# Source material
^^^^

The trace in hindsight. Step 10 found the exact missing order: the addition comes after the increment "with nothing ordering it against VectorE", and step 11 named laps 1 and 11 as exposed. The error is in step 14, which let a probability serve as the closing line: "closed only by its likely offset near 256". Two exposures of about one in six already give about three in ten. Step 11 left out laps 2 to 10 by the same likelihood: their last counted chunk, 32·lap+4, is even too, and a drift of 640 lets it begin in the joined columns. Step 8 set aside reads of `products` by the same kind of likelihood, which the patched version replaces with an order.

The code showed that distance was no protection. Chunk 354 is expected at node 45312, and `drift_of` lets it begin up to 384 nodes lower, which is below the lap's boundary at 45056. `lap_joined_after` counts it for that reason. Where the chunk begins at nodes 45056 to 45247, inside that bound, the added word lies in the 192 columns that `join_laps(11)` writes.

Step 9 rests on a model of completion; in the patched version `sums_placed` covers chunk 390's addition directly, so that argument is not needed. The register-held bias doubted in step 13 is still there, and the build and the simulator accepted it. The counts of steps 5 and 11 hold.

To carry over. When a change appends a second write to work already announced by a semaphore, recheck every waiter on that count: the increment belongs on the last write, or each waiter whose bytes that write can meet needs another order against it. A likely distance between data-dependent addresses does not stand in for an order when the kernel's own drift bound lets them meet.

^^^^

# The problem
Write out the material above exactly and in full.

# The answer
The trace in hindsight. Step 10 found the exact missing order: the addition comes after the increment "with nothing ordering it against VectorE", and step 11 named laps 1 and 11 as exposed. The error is in step 14, which let a probability serve as the closing line: "closed only by its likely offset near 256". Two exposures of about one in six already give about three in ten. Step 11 left out laps 2 to 10 by the same likelihood: their last counted chunk, 32·lap+4, is even too, and a drift of 640 lets it begin in the joined columns. Step 8 set aside reads of `products` by the same kind of likelihood, which the patched version replaces with an order.

The code showed that distance was no protection. Chunk 354 is expected at node 45312, and `drift_of` lets it begin up to 384 nodes lower, which is below the lap's boundary at 45056. `lap_joined_after` counts it for that reason. Where the chunk begins at nodes 45056 to 45247, inside that bound, the added word lies in the 192 columns that `join_laps(11)` writes.

Step 9 rests on a model of completion; in the patched version `sums_placed` covers chunk 390's addition directly, so that argument is not needed. The register-held bias doubted in step 13 is still there, and the build and the simulator accepted it. The counts of steps 5 and 11 hold.

To carry over. When a change appends a second write to work already announced by a semaphore, recheck every waiter on that count: the increment belongs on the last write, or each waiter whose bytes that write can meet needs another order against it. A likely distance between data-dependent addresses does not stand in for an order when the kernel's own drift bound lets them meet.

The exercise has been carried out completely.